The proliferation of AI-based systems, and specifically decision-making systems, constantly raises the question of whether these systems can replace the manual testing process, and the testers.

The answer, as of today, is no.

Automation Testing
The part that automation testing is taking from the overall testing process, is growing for years now. Much effort is put into automating any testing that can be automated. The automation software testing tools are constantly improving in speed, as is the ease of writing automated test scripts. Any testing group, and any testing project manager knows it’s important to automate as much testing as possible, to save time and money and to improve the testing results.
AI can, and already is, helping to improve automation testing. Writing/creating scripts, running them, and reporting the results is better done when applying AI systems, designed to test and learn while testing.

Manual Testing
But Wait.

There’s no escape (yet?!) from manual testing. Testers are still required to test software. Manual testing is not going anywhere, anytime soon.
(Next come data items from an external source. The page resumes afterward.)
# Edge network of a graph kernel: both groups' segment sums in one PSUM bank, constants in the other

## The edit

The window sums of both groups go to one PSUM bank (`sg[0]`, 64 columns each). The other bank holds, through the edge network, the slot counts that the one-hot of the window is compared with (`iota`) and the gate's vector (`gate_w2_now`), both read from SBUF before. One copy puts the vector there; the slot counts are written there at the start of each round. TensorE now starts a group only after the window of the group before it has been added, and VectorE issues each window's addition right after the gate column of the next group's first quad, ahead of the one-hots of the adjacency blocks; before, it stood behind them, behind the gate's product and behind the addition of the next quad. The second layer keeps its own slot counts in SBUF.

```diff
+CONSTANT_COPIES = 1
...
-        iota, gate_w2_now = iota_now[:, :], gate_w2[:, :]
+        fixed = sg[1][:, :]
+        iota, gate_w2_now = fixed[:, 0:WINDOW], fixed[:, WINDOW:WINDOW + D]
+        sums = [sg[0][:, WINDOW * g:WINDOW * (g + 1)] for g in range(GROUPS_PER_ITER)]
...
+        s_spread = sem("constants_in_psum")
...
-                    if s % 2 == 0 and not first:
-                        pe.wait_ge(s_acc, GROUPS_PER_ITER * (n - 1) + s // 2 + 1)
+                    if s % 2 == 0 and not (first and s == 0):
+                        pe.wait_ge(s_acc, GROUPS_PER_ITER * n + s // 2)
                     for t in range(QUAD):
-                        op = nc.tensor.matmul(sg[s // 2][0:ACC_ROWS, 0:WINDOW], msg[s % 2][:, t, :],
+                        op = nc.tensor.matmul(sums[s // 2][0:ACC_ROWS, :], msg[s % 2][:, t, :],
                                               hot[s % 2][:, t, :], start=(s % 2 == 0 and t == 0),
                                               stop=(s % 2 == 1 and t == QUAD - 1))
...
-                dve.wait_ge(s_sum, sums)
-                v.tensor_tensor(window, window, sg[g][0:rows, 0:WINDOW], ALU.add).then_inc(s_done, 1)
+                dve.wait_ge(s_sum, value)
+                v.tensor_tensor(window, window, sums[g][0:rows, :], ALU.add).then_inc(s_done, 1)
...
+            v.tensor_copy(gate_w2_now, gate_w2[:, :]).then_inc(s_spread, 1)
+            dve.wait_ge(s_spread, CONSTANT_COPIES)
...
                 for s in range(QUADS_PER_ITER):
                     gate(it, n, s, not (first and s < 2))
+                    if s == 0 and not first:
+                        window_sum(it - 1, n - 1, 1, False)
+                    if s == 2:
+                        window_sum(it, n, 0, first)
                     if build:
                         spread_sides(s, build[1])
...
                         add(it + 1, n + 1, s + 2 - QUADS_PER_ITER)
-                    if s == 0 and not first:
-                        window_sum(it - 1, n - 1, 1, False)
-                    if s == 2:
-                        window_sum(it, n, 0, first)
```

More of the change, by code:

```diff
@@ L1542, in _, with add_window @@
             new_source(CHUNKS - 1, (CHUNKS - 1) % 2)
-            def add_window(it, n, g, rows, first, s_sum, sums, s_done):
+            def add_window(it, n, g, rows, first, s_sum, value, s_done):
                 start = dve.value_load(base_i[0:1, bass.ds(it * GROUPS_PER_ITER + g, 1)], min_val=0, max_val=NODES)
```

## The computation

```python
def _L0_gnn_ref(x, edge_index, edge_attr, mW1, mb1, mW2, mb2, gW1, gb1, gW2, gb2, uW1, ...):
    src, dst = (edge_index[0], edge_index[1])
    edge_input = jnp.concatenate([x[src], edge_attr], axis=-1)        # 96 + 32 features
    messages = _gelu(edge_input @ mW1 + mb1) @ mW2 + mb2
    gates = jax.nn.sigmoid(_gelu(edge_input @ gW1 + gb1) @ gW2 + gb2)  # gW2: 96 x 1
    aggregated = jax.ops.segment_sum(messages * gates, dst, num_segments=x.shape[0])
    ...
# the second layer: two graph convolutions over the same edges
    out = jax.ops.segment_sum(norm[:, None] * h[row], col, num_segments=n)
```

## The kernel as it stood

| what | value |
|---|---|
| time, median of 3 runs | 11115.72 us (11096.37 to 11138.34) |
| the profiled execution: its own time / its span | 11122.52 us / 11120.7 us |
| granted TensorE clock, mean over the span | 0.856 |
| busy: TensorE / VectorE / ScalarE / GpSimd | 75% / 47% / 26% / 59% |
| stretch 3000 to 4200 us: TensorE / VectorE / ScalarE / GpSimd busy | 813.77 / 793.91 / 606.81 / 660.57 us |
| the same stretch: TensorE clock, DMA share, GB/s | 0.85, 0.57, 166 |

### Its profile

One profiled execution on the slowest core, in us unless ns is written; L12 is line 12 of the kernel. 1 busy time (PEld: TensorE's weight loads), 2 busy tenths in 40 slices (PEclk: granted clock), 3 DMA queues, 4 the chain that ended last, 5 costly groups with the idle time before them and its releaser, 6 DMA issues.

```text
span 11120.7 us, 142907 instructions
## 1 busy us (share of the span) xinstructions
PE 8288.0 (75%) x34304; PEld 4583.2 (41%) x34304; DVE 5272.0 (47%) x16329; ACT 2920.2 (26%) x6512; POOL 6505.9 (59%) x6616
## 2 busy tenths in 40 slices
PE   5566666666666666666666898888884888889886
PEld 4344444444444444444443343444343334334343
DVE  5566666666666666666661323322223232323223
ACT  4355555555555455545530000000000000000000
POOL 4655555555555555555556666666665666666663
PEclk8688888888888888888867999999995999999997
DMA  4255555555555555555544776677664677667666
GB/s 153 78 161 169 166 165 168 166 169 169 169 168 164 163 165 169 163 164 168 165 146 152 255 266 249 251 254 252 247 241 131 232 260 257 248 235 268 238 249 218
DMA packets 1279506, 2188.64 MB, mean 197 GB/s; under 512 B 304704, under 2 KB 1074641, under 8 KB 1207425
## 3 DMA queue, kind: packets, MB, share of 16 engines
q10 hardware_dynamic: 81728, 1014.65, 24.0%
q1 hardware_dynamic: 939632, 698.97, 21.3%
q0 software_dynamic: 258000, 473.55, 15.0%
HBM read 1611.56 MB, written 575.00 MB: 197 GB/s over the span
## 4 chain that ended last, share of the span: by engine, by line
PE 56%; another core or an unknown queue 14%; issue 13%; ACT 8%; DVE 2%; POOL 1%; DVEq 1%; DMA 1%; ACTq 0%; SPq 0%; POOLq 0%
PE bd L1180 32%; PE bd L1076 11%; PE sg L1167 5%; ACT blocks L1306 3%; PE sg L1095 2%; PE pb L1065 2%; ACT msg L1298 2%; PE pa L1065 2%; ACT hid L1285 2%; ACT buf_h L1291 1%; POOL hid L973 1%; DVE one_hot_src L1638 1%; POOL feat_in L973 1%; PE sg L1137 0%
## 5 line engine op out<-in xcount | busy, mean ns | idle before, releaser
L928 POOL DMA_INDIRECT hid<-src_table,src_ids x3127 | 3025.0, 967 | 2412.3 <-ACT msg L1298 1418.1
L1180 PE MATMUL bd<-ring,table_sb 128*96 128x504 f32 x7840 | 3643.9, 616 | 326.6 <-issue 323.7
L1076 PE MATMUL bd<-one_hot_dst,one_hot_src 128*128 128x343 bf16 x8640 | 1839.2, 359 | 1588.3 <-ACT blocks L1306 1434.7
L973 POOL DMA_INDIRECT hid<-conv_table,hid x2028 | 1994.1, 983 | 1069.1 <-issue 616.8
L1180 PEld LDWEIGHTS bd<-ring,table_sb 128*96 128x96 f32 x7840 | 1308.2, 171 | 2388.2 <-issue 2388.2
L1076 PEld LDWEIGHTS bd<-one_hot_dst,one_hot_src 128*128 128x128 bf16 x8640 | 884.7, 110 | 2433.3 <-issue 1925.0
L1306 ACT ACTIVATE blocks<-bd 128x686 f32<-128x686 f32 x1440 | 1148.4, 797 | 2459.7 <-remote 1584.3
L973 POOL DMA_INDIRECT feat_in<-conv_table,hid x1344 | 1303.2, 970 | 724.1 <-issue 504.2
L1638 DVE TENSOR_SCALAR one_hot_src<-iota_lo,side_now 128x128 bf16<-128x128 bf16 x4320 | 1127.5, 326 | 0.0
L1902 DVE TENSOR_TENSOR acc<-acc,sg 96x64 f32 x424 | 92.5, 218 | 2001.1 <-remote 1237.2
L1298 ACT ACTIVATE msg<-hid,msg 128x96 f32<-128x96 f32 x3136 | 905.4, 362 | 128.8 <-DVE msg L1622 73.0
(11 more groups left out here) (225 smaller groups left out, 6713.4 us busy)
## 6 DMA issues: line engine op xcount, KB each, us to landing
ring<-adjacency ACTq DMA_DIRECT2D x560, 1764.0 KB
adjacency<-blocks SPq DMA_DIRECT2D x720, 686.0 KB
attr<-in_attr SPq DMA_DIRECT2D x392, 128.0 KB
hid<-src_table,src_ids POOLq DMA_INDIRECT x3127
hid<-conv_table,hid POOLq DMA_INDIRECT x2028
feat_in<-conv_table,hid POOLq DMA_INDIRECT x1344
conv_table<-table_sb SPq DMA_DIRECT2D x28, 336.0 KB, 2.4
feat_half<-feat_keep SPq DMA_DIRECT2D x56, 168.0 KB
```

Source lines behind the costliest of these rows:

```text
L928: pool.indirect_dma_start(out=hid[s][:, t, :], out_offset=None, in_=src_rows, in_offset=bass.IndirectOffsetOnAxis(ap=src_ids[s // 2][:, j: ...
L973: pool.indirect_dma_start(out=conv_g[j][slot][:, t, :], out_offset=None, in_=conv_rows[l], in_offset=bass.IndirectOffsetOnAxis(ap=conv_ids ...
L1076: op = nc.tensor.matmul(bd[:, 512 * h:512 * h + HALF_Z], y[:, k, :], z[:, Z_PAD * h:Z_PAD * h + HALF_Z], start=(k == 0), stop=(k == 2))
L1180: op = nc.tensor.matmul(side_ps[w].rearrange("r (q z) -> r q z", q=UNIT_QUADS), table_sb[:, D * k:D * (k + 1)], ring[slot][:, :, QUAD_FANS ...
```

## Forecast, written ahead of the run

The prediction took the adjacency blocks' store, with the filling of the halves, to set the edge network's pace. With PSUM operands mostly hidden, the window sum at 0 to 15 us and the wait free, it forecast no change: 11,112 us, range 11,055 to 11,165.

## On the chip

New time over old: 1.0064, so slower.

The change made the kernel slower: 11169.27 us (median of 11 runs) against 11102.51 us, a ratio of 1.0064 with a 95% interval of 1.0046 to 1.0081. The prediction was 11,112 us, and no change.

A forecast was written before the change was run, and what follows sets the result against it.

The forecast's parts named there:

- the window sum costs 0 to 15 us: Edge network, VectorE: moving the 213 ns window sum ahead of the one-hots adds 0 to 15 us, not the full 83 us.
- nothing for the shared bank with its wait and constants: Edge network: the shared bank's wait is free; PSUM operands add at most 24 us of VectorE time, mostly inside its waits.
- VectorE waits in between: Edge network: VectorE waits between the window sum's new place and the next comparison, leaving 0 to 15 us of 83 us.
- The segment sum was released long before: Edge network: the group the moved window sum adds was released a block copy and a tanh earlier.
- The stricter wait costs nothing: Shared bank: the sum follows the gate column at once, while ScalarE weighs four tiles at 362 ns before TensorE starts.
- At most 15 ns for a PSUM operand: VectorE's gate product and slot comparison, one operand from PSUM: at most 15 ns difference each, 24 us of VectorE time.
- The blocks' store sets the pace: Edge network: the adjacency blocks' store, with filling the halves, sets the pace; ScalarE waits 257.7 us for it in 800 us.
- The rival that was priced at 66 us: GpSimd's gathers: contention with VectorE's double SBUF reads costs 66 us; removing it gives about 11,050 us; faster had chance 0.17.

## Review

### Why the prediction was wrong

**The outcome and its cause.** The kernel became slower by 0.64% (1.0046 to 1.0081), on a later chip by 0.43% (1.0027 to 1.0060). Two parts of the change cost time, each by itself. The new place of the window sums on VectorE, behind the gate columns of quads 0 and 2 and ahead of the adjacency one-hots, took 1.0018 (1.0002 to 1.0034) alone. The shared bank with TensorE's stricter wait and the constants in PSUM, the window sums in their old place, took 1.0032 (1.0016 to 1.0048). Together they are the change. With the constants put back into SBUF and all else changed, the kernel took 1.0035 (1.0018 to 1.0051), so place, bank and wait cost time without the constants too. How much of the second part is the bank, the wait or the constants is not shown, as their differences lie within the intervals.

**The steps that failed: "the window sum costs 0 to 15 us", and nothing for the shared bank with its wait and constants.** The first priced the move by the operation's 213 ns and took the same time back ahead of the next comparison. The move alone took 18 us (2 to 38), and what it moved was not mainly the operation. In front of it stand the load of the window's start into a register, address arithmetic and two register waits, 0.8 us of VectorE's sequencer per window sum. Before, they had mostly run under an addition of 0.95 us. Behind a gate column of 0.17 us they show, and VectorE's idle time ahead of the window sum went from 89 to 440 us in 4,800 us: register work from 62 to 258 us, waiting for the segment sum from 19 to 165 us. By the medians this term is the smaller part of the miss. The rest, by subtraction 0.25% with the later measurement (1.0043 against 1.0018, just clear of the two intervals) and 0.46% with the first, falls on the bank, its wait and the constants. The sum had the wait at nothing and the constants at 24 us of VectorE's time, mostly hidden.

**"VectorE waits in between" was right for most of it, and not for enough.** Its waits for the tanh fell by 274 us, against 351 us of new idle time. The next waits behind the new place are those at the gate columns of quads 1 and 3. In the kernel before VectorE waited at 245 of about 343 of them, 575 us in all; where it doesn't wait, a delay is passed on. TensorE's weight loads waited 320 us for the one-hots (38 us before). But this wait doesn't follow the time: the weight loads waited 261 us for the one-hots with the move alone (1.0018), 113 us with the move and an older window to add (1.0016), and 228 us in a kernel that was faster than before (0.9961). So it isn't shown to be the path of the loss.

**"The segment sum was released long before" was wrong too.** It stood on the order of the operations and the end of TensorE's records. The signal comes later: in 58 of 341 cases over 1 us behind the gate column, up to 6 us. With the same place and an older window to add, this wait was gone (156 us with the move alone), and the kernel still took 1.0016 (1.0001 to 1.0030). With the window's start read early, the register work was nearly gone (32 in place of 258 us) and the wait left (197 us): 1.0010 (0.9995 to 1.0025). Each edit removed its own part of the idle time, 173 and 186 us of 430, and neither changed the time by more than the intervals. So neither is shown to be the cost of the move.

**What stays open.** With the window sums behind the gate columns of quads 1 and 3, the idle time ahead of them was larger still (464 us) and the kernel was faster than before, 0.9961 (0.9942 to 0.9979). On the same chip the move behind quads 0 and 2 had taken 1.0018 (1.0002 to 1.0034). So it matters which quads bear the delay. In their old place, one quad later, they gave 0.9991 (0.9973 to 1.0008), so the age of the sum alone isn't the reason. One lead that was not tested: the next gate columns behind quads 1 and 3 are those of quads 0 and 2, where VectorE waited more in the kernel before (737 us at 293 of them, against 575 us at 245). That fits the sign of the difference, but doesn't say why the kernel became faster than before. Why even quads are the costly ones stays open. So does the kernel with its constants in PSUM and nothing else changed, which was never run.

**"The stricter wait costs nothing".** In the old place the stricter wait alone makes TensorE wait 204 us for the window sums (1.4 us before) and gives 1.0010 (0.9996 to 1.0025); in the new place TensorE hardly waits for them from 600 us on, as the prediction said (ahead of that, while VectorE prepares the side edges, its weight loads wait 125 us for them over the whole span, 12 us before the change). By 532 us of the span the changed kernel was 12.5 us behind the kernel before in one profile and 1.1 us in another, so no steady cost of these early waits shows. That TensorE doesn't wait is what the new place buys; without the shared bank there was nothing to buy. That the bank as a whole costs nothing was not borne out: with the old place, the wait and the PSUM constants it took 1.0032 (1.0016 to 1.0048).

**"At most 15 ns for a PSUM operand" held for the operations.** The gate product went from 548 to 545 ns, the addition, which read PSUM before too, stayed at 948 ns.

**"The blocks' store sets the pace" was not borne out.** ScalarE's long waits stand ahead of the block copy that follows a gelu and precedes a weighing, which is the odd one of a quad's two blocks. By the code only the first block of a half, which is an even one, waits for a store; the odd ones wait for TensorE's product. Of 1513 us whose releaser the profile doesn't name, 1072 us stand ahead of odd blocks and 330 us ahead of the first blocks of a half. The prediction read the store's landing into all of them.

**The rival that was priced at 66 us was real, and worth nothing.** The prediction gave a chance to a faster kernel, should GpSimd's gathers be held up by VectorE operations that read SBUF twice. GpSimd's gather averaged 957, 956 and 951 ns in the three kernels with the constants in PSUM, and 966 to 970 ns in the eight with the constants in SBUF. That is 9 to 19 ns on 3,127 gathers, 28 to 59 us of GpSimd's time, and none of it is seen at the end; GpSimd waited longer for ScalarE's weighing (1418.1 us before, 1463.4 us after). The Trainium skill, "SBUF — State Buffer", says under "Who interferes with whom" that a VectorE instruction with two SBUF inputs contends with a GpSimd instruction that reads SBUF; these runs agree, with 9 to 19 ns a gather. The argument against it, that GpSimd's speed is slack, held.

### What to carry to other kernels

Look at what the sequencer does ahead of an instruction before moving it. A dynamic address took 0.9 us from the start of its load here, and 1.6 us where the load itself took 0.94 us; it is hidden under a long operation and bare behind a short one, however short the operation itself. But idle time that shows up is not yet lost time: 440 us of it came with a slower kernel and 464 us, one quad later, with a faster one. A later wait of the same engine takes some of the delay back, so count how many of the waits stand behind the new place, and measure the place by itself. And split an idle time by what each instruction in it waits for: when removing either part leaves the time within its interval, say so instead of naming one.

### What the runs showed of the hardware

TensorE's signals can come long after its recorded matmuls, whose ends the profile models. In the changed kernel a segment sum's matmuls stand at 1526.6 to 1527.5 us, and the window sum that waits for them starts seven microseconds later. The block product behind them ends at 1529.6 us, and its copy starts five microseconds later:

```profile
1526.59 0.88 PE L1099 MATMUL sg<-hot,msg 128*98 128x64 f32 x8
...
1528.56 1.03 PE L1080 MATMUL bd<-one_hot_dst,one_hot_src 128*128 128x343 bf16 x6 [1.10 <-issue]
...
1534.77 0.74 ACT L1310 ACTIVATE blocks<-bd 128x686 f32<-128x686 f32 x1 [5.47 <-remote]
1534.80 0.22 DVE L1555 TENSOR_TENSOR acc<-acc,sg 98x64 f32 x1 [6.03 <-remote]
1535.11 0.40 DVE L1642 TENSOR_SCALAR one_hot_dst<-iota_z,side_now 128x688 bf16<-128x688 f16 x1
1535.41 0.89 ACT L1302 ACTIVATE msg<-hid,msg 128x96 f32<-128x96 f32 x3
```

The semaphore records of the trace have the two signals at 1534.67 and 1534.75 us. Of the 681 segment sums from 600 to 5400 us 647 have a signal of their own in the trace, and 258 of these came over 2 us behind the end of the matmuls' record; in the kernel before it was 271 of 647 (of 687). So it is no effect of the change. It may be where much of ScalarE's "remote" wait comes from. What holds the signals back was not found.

There are still many tests that only a (human) tester is able to run, and point out their result as a defect, while automation will probably miss them as such.

For example:

  • Usability testing.
  • Predictability: Automated tests are directed to all that is predictable.
  • Creativity: Such as applied in Exploratory testing.
  • Emotions: Using a software creates user reaction and emotions. Only a human tester can tell you what were his, and where were the defects/problems.

Automation is still far from being able to help in these cases.

The main problem with manual testing, as we all know, is that it takes much time, effort and resources. To write the scripts, maintain and keep them up-to-date with the software changes is a resource-consuming process. Maintaining a high coverage ratio of critical areas of the software is another great challenge testers face.
Perhaps AI-based Automation can reduce time and money spent on this effort?

The potential advantage of AI

AI can script 100 tests in 1/100th of the time a single person could. Source: ciklum.com

We’re already seeing how AI helps with writing and running automation tests. Focus should move now to the question of whether AI can help with the writing of manual test scripts. This alone, leaving the execution and reporting aside, will make a huge difference.

We believe it will get there, sooner than expected. There’s already progress in covering aspects of testing, that were not covered by automation so far, using AI:

  • AI ​​systems can identify critical areas in the code
  • Visual UI validation tools, which are AI based, are launched
  • An AI ​​system can keep the existing (manual) scripts updated (automatically)

A Neural network – Machine learning system will be able to work with any application, and while analyzing, say, a screen, produce a high quality manual test for testing various aspects of this screen. Such a capability will be a significant change in testing. Being able to produce and maintain manual tests automatically, which means a faster and easier process, is a game-changer for the manual part of any software testing project – a part that is bound to stay around for some time.

Are we too optimistic? It doesn’t seem so. There are already existing implementations today:

  • Producing a verbal description from an image or a video
  • Predicting the next word based on the previous, not to mention prediction of the whole sentence
  • Identification of dangerous scenarios (accidents, terror, etc.) in/out-of images or videos
  • Music creation, by style.

And there’s more. It is also evident that things are moving fast in this area. We’re seeing new applications using AI almost on a daily basis. Software testing won’t be different.